Dataset entries
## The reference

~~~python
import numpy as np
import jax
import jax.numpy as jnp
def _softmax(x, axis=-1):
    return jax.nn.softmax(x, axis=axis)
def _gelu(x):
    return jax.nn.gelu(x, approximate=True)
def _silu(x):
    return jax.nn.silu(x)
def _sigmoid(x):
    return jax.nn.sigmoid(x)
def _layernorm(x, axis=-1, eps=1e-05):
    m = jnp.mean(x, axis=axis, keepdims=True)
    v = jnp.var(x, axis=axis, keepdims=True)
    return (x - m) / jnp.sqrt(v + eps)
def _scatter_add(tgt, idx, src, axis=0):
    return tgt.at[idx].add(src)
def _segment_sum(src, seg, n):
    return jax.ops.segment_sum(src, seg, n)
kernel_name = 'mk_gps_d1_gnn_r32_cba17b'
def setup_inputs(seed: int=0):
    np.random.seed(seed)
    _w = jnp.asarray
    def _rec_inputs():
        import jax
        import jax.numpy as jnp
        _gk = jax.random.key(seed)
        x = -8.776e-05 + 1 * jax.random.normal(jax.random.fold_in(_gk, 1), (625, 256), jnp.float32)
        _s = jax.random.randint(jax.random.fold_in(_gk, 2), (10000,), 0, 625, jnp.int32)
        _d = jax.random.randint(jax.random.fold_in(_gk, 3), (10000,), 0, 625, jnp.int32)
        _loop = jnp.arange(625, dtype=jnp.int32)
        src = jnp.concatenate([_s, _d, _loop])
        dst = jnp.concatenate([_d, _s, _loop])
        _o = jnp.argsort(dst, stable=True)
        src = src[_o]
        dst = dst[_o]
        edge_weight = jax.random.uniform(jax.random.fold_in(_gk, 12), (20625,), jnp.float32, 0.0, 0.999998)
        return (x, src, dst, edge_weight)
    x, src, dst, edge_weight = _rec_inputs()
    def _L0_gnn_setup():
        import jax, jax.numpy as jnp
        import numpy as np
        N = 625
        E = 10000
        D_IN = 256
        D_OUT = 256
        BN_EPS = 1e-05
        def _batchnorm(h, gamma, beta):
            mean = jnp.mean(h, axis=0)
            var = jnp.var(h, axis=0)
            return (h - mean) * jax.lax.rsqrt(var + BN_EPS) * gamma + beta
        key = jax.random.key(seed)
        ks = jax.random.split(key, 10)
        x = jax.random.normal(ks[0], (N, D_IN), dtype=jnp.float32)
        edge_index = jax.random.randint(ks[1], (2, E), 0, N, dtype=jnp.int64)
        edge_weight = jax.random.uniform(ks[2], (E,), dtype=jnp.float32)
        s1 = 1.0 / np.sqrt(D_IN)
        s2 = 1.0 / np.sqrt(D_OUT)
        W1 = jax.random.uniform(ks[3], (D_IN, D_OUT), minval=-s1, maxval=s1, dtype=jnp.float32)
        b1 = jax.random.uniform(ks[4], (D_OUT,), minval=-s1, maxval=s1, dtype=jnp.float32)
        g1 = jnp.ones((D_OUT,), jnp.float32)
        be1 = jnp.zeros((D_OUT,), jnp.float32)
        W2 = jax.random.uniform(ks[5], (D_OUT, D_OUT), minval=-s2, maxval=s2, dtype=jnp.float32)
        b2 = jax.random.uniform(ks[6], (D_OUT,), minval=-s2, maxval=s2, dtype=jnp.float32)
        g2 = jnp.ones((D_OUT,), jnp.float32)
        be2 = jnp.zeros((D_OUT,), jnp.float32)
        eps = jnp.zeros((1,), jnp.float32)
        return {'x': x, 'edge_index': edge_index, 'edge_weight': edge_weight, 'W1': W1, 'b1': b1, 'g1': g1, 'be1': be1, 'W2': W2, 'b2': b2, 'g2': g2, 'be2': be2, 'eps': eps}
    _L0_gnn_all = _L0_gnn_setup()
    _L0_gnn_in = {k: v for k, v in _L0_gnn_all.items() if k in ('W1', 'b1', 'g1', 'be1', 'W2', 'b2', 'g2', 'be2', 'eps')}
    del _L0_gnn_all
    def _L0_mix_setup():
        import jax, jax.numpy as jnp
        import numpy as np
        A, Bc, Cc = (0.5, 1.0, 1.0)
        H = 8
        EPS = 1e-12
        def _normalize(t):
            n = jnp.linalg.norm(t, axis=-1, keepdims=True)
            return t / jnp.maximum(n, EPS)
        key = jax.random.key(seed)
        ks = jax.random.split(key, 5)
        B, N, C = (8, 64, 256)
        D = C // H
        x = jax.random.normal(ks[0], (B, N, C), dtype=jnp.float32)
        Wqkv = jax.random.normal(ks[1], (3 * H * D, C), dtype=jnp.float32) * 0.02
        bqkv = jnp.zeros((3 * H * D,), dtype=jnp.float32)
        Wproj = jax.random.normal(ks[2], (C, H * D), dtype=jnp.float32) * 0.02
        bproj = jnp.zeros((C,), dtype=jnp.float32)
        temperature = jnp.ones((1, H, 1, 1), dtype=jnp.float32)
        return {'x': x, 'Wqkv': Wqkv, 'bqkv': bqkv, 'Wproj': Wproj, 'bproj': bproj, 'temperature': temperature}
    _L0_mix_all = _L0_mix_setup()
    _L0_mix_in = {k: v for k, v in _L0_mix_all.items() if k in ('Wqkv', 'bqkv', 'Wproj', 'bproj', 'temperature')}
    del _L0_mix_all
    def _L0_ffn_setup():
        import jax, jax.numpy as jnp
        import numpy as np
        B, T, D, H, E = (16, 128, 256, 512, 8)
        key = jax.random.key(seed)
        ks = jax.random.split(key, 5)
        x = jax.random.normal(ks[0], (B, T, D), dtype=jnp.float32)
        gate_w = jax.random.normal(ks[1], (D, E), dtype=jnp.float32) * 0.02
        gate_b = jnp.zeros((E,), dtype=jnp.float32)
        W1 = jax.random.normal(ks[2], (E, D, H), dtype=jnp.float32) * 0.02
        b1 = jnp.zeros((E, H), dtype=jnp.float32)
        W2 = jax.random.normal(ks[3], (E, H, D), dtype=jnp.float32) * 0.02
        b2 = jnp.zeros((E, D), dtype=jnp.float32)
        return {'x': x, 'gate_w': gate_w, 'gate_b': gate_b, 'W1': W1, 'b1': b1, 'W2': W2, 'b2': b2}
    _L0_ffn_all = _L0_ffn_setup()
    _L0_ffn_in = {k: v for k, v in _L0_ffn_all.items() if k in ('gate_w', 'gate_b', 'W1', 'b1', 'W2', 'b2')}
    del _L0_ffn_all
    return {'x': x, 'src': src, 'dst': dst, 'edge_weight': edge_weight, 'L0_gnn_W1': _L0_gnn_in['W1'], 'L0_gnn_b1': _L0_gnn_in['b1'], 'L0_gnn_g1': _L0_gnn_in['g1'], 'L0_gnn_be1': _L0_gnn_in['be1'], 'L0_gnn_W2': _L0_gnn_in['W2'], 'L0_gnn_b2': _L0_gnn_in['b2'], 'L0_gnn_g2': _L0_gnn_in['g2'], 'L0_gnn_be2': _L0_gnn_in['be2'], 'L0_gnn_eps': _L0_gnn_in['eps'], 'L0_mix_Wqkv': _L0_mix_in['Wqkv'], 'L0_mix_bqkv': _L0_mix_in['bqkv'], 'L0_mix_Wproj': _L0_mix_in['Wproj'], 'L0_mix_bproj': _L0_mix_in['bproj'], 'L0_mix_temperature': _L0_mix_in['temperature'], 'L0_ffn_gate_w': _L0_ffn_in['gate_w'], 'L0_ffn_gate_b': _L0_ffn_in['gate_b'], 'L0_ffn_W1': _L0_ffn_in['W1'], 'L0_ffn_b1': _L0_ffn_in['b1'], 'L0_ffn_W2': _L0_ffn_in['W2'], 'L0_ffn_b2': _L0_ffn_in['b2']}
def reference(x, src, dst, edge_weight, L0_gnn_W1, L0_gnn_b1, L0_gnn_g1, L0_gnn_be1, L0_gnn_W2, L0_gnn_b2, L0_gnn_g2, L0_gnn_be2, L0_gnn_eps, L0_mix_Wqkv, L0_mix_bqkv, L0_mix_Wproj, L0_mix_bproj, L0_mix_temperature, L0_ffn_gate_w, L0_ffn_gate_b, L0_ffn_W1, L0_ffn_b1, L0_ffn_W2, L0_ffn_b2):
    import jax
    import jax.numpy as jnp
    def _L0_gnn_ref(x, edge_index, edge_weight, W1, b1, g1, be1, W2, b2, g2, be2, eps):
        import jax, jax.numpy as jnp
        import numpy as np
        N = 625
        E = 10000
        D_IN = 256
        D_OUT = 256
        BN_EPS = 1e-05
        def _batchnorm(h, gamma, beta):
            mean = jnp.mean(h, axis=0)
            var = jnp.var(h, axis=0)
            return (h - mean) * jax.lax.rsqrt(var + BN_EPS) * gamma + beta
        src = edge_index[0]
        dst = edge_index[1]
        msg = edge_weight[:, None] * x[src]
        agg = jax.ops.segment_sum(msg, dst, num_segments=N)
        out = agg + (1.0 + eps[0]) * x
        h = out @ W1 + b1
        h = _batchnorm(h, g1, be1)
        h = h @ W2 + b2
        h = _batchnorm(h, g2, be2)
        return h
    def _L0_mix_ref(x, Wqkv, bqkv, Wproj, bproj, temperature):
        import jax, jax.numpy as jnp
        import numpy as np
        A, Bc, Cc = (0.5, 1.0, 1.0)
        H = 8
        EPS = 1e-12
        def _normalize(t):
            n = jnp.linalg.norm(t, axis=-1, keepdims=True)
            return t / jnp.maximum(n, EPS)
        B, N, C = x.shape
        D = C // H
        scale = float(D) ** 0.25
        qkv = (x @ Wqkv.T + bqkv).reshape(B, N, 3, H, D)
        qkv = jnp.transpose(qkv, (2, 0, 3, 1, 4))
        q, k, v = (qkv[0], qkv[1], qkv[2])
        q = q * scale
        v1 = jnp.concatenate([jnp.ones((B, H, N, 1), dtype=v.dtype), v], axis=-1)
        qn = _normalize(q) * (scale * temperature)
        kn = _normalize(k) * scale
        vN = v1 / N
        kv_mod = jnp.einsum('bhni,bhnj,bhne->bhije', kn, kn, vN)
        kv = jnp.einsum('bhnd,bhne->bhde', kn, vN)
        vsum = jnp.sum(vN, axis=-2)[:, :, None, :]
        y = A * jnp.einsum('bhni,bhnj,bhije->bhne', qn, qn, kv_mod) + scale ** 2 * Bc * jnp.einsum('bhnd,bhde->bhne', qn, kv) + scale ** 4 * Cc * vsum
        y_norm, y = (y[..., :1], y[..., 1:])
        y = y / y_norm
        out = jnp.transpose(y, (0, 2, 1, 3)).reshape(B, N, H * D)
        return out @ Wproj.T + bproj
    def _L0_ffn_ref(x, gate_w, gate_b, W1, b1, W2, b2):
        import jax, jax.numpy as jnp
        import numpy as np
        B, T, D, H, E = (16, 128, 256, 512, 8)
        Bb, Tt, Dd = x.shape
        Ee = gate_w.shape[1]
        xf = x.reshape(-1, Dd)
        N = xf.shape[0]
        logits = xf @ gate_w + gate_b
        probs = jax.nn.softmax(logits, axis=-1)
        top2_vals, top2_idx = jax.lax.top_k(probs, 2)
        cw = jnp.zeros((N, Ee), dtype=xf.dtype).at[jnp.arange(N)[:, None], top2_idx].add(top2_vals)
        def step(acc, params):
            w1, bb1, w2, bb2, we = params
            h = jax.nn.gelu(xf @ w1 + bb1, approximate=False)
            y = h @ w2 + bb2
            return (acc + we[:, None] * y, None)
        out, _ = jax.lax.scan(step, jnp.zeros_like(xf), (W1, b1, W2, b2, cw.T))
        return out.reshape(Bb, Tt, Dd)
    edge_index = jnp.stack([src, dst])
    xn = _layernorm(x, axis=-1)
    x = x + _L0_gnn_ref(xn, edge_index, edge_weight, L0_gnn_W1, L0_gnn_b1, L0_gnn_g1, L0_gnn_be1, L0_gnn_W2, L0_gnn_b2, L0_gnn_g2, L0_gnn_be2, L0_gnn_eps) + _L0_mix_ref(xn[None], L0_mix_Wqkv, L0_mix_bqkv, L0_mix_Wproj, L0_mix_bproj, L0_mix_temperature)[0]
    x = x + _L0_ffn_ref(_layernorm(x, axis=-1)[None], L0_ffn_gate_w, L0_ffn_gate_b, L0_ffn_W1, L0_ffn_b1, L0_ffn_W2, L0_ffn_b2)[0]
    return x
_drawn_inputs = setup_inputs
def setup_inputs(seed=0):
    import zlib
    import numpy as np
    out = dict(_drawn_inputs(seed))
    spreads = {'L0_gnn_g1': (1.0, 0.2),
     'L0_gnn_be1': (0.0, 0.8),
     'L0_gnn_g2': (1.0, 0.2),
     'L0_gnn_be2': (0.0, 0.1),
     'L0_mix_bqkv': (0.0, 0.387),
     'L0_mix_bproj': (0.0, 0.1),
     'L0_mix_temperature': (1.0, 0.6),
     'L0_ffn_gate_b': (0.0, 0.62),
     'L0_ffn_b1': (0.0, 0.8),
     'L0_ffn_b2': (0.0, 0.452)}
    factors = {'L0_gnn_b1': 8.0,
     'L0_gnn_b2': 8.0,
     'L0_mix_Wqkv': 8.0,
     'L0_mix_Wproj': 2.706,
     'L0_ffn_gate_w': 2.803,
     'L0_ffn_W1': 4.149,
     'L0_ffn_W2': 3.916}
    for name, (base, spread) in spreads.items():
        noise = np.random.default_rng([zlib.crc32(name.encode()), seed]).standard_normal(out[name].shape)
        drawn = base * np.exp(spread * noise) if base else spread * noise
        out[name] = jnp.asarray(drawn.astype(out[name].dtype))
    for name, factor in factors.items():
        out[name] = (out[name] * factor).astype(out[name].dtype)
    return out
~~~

• YOUR GOAL:
When the entries above show the word "ones" in a line, copy that line out.

• THE ANSWER:
        g1 = jnp.ones((D_OUT,), jnp.float32)
        g2 = jnp.ones((D_OUT,), jnp.float32)
        temperature = jnp.ones((1, H, 1, 1), dtype=jnp.float32)
        v1 = jnp.concatenate([jnp.ones((B, H, N, 1), dtype=v.dtype), v], axis=-1)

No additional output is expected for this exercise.